Sun King has signed a Memorandum of Understanding with Nigeria’s Rural Electrification Agency to expand renewable energy access and local manufacturing. The agreement was announced at the Nigeria Renewable Energy Innovation Forum in Abuja and was witnessed by Vice President Kashim Shettima, with attendance from the Ministry of Power and Lagos State officials. The partnership is designed to advance energy access while accelerating manufacturing-driven growth in Nigeria.
Partnership Overview
The MoU establishes structured collaboration on three fronts, local value creation, technical cooperation, and joint advocacy for standalone solar solutions. It targets import substitution of up to 150 million dollars over five years while building a self-sustaining clean energy market. The parties will coordinate to scale off-grid solar as a central pillar of Nigeria’s energy strategy.
Manufacturing and Industrialization
Sun King will explore a Nigerian light manufacturing and assembly footprint to localize select solar and energy-efficient products. The aim is to expand supply chains, create skilled jobs, and ensure more of the sector’s value is retained domestically under the Nigeria First policy. Dialogue with government and industry will inform incentives, infrastructure needs, and regulatory steps that support a durable manufacturing base.
Data and Technical Collaboration
REA and Sun King will deepen data sharing on market intelligence, consumer behavior, and operational metrics to sharpen program design. Insights are intended to support initiatives such as the Nigeria Electrification Project and the Distributed Access through Renewable Energy Scale-up program. The effort includes technical capacity building to identify skills gaps, reduce bottlenecks, and strengthen long-term planning.
Advocacy and Market Impact
The partners will jointly elevate the role of standalone solar for homes, schools, clinics, and small businesses that remain underserved by the grid. Coordinated advocacy will promote policies and financing structures that unlock private capital at scale. This approach aligns with Mission 300, the goal to connect 300 million people in Africa to electricity by 2030.
Market Traction and Product Expansion
Sun King reports selling more than 330,000 solar kits each month across Africa, reflecting rapid continental adoption. In Nigeria, monthly sales have risen from 3,000 units in 2020 to about 75,000 today, with volumes expected to triple over the next few years. Beyond solar home systems, the company offers smartphones and energy-efficient appliances like televisions and freezers designed to integrate with its solar kits.
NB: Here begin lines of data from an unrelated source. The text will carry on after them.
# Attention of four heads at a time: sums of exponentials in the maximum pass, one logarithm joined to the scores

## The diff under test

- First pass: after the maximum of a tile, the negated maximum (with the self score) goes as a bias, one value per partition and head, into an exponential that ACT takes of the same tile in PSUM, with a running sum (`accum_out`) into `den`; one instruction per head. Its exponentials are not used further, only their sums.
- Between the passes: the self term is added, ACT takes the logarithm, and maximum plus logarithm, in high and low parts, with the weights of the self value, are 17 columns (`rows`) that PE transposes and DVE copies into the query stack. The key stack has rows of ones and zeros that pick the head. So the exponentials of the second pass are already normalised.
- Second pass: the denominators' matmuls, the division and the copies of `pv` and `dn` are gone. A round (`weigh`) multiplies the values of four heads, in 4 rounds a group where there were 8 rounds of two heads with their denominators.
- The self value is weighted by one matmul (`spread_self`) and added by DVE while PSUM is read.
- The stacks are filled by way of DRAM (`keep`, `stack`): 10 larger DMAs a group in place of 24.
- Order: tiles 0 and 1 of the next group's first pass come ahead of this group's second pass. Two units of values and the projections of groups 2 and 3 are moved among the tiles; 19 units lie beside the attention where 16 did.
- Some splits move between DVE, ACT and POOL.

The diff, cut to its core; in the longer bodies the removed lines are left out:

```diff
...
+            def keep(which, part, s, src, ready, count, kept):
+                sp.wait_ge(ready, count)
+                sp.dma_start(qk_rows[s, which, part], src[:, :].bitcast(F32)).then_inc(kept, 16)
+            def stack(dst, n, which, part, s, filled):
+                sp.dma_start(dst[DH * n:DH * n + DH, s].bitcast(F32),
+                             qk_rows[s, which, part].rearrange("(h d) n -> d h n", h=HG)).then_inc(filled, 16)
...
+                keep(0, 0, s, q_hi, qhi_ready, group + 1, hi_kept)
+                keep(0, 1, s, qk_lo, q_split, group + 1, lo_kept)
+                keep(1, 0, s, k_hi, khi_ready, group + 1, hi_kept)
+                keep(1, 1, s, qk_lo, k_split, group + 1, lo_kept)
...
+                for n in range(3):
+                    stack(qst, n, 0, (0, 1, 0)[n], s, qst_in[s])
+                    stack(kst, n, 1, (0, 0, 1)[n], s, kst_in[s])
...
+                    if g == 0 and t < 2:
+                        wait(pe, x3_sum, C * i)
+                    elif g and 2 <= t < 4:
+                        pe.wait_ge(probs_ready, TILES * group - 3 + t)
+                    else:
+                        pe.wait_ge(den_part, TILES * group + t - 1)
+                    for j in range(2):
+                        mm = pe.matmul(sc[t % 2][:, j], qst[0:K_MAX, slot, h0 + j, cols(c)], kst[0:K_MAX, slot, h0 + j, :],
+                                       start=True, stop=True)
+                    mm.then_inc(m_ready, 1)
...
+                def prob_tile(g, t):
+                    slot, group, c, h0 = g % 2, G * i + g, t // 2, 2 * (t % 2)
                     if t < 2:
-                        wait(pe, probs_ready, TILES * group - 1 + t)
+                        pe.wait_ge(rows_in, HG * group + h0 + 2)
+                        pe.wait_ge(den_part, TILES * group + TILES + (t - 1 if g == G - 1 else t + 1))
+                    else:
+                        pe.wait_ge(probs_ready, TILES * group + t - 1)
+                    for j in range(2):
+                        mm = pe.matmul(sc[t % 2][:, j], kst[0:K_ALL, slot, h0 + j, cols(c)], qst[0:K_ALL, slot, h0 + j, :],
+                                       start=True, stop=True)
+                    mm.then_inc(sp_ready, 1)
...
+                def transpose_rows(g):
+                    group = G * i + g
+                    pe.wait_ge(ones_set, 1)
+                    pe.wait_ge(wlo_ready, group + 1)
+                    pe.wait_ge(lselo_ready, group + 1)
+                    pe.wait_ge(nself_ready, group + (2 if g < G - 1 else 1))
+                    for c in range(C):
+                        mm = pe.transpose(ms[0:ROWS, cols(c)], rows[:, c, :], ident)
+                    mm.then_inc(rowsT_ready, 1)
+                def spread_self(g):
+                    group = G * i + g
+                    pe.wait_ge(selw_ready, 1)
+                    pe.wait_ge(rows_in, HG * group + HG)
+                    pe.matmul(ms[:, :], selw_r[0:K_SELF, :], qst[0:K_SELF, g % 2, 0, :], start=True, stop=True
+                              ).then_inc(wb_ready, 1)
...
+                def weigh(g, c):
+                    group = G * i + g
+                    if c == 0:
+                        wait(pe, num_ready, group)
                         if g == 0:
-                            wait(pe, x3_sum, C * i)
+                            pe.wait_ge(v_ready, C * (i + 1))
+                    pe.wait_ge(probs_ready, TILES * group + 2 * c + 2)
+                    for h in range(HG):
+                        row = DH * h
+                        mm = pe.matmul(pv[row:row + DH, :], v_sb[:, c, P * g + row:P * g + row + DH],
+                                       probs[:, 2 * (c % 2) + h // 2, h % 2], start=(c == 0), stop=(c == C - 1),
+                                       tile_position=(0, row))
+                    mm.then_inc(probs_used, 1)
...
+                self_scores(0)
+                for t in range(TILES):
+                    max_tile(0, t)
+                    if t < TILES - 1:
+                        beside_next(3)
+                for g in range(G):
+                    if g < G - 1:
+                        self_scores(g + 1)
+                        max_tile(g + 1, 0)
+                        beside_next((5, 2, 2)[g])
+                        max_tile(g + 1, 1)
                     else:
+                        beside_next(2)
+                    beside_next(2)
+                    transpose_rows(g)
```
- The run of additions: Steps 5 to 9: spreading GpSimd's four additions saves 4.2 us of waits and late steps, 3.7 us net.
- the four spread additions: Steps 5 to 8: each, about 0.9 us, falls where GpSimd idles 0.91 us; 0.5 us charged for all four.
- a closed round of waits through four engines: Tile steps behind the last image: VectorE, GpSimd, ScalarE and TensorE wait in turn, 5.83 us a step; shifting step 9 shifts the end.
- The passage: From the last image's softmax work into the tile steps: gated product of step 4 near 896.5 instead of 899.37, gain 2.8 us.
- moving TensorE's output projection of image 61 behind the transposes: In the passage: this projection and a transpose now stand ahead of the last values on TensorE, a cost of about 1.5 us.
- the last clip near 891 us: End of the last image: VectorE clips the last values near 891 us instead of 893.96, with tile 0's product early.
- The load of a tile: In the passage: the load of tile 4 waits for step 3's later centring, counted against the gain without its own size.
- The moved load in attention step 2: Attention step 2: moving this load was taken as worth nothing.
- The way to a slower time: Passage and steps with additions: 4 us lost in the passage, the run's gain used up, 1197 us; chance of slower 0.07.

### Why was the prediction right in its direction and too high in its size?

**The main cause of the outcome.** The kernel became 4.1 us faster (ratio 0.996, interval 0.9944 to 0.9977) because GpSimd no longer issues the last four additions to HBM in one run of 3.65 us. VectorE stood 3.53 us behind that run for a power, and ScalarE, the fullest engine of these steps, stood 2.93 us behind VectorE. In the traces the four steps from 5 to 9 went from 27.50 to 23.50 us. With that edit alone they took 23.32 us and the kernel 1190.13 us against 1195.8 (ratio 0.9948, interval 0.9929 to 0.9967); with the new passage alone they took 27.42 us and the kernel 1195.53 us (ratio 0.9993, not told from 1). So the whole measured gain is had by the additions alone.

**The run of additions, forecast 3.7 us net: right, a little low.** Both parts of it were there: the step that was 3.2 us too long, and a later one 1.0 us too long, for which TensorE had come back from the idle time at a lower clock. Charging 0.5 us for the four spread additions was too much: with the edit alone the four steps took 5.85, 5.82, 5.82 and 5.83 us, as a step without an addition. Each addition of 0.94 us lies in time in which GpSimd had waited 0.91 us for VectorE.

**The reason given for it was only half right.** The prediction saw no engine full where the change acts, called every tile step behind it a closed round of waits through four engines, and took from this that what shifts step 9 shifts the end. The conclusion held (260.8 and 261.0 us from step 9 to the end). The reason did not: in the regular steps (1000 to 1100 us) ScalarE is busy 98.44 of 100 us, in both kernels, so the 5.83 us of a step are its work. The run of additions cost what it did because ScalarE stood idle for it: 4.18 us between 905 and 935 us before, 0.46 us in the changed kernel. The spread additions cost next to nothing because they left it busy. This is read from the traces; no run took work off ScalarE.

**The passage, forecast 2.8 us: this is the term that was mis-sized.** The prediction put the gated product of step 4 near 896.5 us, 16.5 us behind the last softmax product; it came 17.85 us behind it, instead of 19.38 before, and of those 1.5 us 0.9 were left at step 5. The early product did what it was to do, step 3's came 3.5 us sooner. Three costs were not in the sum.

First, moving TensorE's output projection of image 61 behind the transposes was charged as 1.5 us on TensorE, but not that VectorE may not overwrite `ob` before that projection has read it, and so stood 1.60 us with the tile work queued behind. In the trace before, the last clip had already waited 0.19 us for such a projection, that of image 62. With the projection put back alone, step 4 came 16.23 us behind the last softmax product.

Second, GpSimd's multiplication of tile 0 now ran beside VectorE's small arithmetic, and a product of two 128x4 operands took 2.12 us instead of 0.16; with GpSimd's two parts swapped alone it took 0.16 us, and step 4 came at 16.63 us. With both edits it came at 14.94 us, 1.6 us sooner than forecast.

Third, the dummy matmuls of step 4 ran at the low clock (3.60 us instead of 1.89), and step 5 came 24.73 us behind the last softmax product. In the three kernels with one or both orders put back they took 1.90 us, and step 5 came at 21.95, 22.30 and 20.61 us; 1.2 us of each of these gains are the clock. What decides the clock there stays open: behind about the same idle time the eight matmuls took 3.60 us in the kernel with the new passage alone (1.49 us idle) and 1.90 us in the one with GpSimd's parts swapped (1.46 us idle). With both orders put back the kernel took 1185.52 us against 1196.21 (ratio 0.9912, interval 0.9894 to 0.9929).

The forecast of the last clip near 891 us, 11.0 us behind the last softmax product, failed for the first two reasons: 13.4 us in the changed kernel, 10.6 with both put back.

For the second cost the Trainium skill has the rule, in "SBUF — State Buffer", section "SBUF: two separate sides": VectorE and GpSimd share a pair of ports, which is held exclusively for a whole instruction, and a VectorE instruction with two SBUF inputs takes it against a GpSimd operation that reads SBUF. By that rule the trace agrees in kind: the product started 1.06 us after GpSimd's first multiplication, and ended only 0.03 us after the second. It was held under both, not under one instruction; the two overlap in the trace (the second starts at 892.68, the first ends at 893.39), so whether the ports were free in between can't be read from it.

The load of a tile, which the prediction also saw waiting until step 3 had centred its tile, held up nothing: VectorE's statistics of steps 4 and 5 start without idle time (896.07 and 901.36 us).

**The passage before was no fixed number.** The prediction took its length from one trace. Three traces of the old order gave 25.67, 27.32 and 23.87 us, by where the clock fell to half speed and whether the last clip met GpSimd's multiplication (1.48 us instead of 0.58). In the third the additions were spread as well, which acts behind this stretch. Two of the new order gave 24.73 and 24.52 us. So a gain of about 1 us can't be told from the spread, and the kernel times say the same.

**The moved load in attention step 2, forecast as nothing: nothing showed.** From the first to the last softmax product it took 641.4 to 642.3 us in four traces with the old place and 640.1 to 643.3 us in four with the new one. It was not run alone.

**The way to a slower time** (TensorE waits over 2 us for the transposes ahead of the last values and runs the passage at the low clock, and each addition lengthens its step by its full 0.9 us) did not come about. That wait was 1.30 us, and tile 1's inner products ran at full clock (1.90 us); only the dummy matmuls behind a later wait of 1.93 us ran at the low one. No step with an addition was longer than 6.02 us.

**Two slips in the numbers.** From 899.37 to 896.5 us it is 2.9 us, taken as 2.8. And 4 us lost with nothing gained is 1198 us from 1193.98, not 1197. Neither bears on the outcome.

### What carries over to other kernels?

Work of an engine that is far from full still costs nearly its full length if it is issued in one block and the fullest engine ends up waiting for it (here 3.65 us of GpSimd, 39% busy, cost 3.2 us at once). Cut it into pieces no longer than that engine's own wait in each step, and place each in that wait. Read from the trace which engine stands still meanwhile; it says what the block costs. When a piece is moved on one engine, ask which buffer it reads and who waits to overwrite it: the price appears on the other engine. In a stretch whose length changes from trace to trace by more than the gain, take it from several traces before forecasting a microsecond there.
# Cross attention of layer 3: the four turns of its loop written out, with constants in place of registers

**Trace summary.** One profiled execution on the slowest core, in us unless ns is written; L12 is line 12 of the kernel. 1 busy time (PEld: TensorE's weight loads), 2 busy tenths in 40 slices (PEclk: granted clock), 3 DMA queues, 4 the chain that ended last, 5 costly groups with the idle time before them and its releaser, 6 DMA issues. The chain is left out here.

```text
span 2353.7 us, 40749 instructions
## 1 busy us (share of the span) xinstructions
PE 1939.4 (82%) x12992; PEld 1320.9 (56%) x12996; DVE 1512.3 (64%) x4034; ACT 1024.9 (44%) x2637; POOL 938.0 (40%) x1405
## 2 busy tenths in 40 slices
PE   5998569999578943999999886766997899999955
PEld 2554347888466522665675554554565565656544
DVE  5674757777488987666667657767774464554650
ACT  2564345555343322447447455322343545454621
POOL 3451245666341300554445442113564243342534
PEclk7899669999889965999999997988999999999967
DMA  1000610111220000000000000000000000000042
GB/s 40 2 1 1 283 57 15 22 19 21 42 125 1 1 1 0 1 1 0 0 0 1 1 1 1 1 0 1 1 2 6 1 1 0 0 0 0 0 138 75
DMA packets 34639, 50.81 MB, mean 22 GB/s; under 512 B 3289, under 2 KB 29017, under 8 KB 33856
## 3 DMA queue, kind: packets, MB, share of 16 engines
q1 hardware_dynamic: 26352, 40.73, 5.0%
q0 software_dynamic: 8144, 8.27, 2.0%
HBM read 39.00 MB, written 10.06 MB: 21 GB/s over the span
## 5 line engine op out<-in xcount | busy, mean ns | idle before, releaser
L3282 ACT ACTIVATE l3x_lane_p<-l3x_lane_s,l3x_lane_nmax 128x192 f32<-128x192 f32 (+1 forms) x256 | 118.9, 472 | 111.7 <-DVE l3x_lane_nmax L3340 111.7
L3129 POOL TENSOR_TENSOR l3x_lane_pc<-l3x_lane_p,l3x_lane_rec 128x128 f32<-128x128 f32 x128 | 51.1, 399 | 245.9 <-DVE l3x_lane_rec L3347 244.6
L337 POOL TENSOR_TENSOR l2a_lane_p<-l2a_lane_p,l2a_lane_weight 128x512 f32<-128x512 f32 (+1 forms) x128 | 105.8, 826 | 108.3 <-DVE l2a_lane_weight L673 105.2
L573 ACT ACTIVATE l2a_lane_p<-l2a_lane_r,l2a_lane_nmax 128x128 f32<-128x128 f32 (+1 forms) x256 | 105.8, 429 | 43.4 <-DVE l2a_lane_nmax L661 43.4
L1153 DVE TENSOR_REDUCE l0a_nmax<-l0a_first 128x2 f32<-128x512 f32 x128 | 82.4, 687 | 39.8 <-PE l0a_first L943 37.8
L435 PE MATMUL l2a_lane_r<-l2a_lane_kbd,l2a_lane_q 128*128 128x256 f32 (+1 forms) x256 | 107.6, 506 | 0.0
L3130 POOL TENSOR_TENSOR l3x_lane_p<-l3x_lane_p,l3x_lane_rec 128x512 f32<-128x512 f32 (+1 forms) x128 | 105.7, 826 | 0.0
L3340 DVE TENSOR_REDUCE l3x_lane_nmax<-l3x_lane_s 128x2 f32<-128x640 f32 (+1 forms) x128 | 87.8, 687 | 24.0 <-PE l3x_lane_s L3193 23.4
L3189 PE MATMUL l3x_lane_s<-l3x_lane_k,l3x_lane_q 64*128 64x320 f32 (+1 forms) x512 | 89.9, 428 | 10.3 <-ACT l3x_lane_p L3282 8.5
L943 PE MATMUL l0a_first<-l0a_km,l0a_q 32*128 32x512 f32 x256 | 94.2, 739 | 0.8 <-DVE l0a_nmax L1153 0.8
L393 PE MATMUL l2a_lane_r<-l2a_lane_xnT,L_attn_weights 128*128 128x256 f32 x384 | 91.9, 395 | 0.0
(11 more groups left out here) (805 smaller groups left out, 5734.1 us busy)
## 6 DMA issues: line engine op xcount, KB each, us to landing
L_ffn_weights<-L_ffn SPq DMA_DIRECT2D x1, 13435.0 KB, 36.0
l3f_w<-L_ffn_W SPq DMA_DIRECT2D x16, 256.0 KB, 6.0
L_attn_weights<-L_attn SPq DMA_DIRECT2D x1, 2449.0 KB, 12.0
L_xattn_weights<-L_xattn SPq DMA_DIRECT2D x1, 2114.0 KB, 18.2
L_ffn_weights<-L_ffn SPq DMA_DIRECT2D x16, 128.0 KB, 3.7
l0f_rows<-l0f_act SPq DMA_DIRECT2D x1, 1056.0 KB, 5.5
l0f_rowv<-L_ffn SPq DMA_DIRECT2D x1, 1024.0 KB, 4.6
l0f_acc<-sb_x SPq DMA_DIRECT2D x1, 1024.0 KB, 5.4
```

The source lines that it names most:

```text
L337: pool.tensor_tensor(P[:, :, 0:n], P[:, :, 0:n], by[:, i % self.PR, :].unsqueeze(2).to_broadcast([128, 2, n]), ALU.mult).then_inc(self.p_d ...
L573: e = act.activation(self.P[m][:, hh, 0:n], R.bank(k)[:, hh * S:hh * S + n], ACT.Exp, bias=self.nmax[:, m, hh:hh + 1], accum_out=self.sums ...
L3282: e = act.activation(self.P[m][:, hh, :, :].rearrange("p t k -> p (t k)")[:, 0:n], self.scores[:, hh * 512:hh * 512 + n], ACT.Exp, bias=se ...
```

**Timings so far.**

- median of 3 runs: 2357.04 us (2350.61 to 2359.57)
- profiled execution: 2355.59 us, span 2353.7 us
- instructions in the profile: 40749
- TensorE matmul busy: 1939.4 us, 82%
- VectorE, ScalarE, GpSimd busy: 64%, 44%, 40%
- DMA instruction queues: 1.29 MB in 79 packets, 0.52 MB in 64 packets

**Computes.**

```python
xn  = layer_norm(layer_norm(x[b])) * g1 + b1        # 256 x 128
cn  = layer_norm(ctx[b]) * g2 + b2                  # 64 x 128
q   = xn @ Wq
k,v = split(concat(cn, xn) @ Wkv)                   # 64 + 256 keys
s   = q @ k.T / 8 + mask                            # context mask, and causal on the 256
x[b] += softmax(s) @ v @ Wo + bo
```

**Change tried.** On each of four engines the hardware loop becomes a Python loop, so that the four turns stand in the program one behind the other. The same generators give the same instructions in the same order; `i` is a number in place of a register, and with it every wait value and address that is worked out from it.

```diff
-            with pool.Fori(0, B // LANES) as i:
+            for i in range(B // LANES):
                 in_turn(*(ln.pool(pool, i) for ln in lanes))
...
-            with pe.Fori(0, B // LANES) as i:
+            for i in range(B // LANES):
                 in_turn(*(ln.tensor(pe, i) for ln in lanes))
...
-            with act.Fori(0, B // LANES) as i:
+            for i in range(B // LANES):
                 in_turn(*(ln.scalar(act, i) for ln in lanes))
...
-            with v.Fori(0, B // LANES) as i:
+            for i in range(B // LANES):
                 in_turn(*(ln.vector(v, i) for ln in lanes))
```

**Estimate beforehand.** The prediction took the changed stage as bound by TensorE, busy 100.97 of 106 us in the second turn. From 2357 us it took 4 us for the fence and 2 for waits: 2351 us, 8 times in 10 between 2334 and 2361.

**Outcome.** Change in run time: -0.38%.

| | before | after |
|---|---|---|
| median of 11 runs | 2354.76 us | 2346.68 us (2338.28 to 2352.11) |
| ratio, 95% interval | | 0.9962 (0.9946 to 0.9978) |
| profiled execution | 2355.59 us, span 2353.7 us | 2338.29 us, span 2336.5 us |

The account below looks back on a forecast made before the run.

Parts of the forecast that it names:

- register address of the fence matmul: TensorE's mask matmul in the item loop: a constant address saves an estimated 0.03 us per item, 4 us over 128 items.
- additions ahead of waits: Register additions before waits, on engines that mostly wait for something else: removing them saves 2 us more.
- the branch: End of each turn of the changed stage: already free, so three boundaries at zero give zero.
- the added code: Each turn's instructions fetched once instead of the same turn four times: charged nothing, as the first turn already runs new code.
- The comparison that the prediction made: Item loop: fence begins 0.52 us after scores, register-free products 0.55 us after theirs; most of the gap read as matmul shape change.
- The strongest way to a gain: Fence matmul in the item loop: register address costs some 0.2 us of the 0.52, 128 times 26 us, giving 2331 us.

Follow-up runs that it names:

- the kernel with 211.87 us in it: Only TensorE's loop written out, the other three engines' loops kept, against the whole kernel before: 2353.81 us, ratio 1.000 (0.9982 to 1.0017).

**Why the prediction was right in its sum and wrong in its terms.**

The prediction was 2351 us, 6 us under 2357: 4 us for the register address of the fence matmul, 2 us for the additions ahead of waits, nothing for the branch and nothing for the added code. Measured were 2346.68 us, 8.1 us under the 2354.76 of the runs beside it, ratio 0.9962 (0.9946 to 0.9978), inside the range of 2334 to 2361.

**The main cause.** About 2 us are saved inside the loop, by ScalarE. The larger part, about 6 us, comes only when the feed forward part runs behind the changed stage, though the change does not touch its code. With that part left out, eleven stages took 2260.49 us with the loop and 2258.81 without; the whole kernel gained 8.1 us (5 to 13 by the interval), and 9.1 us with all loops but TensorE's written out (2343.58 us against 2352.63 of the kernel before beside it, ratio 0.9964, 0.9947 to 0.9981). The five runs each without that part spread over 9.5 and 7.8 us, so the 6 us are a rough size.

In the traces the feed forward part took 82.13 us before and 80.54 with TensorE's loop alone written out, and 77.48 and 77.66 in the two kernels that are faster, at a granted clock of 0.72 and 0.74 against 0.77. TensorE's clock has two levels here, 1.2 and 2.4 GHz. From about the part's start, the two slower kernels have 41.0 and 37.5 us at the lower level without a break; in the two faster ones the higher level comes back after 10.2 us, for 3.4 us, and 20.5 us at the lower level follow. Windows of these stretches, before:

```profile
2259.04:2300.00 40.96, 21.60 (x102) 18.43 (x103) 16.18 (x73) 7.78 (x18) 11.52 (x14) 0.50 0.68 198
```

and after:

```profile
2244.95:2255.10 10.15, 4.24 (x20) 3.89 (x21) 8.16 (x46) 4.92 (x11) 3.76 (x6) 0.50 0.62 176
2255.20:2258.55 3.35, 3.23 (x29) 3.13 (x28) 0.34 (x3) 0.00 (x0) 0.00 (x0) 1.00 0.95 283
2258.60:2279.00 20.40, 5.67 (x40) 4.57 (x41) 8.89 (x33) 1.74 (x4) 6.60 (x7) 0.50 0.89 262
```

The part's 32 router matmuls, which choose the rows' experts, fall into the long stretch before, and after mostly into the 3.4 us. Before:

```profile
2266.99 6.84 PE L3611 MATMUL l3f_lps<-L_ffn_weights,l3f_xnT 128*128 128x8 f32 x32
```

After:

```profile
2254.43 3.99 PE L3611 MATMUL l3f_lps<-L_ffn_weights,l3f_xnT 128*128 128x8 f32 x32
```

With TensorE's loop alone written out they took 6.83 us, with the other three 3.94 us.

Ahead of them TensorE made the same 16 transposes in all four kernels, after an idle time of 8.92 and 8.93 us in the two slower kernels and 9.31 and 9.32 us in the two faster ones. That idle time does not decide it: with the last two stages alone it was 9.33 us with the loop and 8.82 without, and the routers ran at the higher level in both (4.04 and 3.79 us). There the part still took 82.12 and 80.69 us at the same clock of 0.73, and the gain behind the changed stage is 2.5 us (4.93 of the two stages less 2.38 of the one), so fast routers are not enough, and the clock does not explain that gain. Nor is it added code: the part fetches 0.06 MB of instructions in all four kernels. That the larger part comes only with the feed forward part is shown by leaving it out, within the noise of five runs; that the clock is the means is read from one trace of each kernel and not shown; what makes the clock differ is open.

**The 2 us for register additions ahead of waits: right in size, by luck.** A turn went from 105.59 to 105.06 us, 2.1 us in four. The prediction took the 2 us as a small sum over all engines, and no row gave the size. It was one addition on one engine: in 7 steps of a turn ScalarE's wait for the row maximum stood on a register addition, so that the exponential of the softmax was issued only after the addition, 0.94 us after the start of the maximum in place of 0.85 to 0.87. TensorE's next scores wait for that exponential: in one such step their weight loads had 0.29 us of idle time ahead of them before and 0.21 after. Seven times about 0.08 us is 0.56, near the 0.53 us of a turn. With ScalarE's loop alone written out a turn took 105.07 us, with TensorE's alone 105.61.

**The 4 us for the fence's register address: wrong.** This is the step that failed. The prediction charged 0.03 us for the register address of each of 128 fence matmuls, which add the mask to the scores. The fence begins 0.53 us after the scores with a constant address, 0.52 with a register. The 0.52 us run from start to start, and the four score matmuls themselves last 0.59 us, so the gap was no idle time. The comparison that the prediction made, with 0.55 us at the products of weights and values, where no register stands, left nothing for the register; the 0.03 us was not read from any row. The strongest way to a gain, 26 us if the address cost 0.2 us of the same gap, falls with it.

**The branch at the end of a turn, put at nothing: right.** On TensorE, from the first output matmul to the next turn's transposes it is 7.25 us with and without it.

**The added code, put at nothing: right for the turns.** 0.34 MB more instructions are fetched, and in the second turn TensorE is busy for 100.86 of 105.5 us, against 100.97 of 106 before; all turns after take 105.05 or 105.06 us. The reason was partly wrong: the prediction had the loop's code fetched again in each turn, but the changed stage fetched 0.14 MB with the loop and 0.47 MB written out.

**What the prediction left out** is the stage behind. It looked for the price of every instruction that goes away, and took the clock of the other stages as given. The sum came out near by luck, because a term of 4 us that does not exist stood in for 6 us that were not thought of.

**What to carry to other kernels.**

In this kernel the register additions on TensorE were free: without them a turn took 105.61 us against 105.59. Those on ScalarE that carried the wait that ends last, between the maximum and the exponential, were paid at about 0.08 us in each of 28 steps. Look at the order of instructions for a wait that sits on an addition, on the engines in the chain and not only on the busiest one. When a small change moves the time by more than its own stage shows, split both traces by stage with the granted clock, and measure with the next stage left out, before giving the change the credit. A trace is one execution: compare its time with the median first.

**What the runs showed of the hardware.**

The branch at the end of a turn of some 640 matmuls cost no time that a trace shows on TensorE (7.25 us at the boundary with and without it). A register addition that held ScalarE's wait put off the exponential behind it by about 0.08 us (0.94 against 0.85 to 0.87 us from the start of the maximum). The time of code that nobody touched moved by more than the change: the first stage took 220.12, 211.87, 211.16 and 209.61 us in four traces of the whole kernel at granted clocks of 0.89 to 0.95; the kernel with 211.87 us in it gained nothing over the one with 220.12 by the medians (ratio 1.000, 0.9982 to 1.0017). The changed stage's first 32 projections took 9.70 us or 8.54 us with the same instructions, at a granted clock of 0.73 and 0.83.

Government Backing and Commitments
Vice President Shettima framed the agreement as a call for private-sector leadership, emphasizing incentives for local manufacturing and streamlined regulation. REA Managing Director Abba Abubakar Aliyu noted Sun King’s prior role in the Nigeria Electrification Programme and said the new phase links energy access, industry, and policy in a unified push. Sun King’s Nigerian operations have already created more than 12,000 jobs across sales, engineering, marketing, and data functions, with further gains expected through localized assembly and service networks.
Analysts view the REA and Sun King collaboration as a practical blueprint for pairing clean energy expansion with domestic production. With an estimated 85 million Nigerians still lacking electricity, off-grid solar and local manufacturing could reshape both energy access and value retention. If executed as outlined, the partnership could move Nigeria from major importer to active producer while accelerating connections for communities nationwide.